Edwards Syndrome (Trisomy 18)
Description
Edwards syndrome, also known as trisomy 18, is a rare genetic condition that occurs when a person has an extra copy of chromosome 18. This extra genetic material disrupts normal development, leading to a range of physical and intellectual challenges. While there is no cure, early intervention and support can significantly improve quality of life for individuals with Edwards syndrome and their families.
Genes Involved
Edwards syndrome is caused by an extra copy of chromosome 18. The exact genes on chromosome 18 that contribute to the condition are not fully understood, but it is believed that the extra genetic material disrupts normal development, leading to the observed characteristics.
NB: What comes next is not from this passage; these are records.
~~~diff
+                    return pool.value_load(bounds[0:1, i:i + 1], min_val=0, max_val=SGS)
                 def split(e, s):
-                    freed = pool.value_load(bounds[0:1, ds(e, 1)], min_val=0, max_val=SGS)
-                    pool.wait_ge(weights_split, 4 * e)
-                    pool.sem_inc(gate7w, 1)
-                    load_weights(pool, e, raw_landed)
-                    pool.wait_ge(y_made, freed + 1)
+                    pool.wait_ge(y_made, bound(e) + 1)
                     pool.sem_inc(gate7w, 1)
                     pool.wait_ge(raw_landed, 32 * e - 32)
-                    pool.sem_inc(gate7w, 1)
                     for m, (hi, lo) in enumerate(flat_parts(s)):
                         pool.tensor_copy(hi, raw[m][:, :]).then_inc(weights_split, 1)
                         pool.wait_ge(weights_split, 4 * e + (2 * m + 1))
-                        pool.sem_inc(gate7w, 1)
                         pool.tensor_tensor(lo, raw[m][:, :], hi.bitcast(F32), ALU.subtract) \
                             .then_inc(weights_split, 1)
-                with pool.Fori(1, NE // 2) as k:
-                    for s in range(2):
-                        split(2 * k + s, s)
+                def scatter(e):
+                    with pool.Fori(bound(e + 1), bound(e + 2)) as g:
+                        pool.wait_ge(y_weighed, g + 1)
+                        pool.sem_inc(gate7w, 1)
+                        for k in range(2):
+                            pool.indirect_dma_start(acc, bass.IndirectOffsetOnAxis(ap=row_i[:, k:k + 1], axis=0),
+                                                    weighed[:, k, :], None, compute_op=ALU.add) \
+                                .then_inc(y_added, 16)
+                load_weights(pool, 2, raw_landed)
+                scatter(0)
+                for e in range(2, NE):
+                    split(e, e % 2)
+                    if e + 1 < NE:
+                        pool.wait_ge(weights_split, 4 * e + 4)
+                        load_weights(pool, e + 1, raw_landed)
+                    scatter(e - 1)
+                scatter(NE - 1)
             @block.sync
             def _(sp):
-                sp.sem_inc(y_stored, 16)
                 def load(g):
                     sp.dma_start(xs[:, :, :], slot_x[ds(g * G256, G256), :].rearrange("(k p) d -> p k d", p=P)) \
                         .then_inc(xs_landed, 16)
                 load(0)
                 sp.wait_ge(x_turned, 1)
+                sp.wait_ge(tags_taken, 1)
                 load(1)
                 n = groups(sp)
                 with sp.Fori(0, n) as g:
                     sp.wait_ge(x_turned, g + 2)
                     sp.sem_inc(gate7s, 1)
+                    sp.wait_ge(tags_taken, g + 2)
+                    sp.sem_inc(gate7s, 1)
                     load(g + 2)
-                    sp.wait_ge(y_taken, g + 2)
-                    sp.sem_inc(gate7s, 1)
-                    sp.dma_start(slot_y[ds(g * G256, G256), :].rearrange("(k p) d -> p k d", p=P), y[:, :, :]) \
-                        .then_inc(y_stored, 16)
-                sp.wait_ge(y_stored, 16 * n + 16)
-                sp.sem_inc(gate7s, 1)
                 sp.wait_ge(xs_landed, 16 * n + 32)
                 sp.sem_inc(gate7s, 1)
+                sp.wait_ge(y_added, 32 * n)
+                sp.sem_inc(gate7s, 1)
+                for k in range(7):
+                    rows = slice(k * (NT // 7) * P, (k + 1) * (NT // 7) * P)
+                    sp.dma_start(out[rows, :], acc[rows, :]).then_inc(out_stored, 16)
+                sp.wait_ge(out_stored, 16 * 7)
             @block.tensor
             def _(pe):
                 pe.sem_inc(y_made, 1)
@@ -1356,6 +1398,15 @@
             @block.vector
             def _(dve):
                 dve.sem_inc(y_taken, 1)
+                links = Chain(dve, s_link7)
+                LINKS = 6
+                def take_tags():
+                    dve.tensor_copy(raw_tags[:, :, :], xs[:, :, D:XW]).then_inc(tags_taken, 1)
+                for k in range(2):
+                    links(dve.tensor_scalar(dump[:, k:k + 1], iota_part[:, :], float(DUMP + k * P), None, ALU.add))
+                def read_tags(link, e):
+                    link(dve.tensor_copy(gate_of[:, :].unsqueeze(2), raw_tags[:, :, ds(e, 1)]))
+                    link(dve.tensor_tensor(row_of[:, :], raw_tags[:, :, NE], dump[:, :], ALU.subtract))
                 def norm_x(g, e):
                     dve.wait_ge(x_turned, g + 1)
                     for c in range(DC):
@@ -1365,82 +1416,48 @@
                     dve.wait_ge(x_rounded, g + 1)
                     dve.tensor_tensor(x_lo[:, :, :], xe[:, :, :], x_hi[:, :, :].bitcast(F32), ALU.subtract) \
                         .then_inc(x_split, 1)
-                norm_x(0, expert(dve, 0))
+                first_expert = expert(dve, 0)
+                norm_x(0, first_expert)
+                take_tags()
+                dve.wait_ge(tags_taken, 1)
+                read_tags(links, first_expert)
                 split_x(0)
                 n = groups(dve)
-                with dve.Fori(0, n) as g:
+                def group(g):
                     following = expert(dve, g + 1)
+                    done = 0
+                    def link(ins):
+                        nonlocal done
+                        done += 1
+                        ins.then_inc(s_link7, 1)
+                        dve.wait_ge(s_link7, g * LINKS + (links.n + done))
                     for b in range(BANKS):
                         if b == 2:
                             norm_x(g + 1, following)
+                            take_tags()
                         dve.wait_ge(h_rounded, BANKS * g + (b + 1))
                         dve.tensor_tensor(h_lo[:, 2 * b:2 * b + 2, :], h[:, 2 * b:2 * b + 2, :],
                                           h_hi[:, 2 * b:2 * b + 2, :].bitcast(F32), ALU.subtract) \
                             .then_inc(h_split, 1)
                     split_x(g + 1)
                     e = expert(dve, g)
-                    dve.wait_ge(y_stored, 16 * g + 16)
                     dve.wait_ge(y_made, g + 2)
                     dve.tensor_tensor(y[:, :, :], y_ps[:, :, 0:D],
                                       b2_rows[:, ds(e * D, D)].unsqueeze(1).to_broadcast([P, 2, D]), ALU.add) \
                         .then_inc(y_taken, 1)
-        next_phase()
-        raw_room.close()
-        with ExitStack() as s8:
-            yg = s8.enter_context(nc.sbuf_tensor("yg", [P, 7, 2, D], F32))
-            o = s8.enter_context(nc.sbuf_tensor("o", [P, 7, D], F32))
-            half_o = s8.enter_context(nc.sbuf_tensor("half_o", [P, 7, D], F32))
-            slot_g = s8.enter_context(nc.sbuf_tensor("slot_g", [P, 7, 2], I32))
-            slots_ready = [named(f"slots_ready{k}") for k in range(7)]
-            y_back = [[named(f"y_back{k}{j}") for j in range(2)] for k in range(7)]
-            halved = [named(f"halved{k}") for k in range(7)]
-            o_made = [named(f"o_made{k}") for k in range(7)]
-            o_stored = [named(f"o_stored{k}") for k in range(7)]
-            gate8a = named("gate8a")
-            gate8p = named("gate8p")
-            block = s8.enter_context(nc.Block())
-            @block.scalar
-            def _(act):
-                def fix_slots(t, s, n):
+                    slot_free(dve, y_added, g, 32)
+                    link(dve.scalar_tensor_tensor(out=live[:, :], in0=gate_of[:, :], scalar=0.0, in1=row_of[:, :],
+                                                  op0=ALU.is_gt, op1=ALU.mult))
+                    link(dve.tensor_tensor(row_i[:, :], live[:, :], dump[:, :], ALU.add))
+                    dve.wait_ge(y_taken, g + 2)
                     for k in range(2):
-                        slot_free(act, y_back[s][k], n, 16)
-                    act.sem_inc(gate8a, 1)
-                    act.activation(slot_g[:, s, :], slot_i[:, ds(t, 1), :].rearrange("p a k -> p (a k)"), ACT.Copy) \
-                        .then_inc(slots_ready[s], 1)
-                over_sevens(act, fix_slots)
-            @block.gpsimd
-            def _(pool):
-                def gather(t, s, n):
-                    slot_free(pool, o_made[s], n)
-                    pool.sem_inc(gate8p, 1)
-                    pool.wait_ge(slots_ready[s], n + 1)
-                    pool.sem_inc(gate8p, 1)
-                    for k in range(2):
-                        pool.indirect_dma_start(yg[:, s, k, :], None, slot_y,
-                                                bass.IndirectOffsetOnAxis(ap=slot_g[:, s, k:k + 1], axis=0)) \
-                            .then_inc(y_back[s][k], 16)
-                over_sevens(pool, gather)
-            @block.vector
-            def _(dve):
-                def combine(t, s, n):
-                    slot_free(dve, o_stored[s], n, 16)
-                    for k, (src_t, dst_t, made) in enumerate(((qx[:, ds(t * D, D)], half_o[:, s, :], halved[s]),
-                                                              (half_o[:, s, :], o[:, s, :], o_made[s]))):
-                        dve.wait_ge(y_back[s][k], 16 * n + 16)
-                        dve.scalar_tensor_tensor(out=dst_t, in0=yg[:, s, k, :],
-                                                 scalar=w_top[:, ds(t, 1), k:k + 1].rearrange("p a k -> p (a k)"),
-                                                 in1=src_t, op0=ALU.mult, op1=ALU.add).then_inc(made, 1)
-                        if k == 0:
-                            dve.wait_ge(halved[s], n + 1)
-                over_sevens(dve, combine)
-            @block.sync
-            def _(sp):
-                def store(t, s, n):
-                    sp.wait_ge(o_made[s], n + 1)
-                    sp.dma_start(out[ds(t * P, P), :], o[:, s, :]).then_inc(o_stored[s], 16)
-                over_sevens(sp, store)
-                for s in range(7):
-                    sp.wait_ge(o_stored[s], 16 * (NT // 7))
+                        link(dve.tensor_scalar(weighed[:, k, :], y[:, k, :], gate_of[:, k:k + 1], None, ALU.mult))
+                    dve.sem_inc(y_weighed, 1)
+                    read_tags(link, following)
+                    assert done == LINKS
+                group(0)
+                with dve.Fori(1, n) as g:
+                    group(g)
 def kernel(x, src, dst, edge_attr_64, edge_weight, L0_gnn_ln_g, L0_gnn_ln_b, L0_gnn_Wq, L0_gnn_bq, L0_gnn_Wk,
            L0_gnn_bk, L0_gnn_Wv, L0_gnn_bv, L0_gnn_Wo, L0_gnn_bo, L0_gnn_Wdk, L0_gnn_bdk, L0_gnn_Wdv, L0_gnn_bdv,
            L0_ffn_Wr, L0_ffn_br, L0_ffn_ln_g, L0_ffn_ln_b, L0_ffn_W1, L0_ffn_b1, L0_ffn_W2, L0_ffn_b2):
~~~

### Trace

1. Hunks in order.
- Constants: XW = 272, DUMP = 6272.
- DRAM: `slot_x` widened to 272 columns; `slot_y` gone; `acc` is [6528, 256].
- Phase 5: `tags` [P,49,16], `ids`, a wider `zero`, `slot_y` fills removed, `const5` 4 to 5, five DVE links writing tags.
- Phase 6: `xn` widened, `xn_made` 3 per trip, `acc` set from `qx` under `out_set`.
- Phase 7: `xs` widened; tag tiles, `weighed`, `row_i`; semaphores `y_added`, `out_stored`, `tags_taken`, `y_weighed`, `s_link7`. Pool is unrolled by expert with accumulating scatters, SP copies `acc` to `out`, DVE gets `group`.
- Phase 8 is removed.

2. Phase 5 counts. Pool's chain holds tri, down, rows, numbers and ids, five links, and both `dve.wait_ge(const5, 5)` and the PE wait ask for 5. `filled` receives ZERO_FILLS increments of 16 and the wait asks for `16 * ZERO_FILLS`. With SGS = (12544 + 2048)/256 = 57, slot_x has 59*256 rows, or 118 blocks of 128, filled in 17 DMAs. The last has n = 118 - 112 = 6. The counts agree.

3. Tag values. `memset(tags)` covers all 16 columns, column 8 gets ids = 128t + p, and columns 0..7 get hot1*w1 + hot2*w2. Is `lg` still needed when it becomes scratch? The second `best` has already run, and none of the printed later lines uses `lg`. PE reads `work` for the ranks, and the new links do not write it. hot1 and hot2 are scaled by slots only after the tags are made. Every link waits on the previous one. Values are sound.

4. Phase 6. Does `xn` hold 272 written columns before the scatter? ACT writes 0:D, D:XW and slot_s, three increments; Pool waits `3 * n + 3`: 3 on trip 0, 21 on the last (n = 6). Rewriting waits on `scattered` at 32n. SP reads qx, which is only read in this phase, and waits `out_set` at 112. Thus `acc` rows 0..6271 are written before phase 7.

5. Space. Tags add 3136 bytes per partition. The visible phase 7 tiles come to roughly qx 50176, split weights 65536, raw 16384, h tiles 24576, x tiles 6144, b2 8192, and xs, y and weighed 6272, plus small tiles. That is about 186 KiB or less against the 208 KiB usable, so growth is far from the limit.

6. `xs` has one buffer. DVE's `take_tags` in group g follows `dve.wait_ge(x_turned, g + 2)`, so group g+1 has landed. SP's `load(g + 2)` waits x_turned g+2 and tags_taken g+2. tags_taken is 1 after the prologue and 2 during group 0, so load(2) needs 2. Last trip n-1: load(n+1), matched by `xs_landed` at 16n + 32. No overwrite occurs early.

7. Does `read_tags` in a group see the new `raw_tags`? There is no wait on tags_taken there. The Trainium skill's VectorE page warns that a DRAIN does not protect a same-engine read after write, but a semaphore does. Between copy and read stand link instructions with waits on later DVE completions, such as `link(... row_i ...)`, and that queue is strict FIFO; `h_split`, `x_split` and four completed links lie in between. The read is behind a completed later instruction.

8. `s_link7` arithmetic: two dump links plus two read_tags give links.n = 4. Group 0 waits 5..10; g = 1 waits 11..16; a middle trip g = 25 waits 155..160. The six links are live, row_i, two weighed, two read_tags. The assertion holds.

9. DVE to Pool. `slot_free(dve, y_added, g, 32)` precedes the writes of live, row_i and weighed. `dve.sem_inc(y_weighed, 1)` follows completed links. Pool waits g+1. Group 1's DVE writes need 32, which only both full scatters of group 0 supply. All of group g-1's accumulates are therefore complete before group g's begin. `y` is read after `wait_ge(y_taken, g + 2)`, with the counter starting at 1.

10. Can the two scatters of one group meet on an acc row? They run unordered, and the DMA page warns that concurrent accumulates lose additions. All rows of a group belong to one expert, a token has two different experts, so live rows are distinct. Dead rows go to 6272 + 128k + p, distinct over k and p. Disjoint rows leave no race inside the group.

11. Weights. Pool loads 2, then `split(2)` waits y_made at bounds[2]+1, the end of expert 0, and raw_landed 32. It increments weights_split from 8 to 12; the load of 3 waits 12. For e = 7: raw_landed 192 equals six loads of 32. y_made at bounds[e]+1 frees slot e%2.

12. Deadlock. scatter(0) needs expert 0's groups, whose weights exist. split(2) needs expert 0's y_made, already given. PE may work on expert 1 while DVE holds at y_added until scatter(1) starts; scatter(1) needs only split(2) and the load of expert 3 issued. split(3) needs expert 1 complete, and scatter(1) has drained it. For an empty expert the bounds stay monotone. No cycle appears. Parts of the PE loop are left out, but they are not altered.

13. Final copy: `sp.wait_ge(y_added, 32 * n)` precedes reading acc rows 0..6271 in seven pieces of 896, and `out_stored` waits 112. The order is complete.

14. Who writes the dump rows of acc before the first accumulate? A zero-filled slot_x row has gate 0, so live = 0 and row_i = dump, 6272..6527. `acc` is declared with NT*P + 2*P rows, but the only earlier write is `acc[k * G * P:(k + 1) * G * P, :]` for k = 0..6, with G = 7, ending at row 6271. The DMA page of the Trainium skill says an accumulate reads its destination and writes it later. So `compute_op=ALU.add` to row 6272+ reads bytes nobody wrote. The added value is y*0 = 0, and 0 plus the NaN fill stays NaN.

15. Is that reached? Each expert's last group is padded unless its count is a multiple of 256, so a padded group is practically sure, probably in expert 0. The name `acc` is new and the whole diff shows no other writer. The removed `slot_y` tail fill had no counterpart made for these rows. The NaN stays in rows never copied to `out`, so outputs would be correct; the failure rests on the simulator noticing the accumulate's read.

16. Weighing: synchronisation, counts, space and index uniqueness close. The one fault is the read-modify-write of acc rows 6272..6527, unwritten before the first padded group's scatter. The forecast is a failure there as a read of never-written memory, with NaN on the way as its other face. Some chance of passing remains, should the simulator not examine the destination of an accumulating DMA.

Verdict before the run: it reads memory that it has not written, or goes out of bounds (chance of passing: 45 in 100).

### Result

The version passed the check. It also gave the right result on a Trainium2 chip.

Recognizing the Signs and Symptoms
Individuals with Edwards syndrome exhibit a wide range of physical and developmental characteristics, including:
- Physical Features:
- Small size at birth (low birth weight)
- Small head (microcephaly)
- Prominent occiput (back of the head)
- Clenched fists with overlapping fingers
- Small jaw (micrognathia)
- Low-set ears
- Heart defects (e.g., ventricular septal defect, patent ductus arteriosus)
- Kidney problems
- Cleft lip or palate
- Clubfoot
- Short, webbed neck
- Rocker-bottom feet
- Developmental Delays:
- Intellectual disability
- Delayed motor skills (e.g., sitting, walking)
- Feeding difficulties
- Seizures
- Respiratory problems
Causes
Edwards syndrome occurs due to a random error during cell division called non-disjunction. This error can happen during the formation of either the egg or sperm cell, resulting in an embryo with three copies of chromosome 18 instead of the usual two.
Inheritance/recurrence risk
Edwards syndrome is not usually inherited. The majority of cases occur due to a random error during cell division. However, there is a small chance of the condition recurring in future pregnancies. The risk of recurrence depends on several factors, including the age of the parents and the specific cause of the syndrome. Genetic counseling can help assess the risk of recurrence in future pregnancies.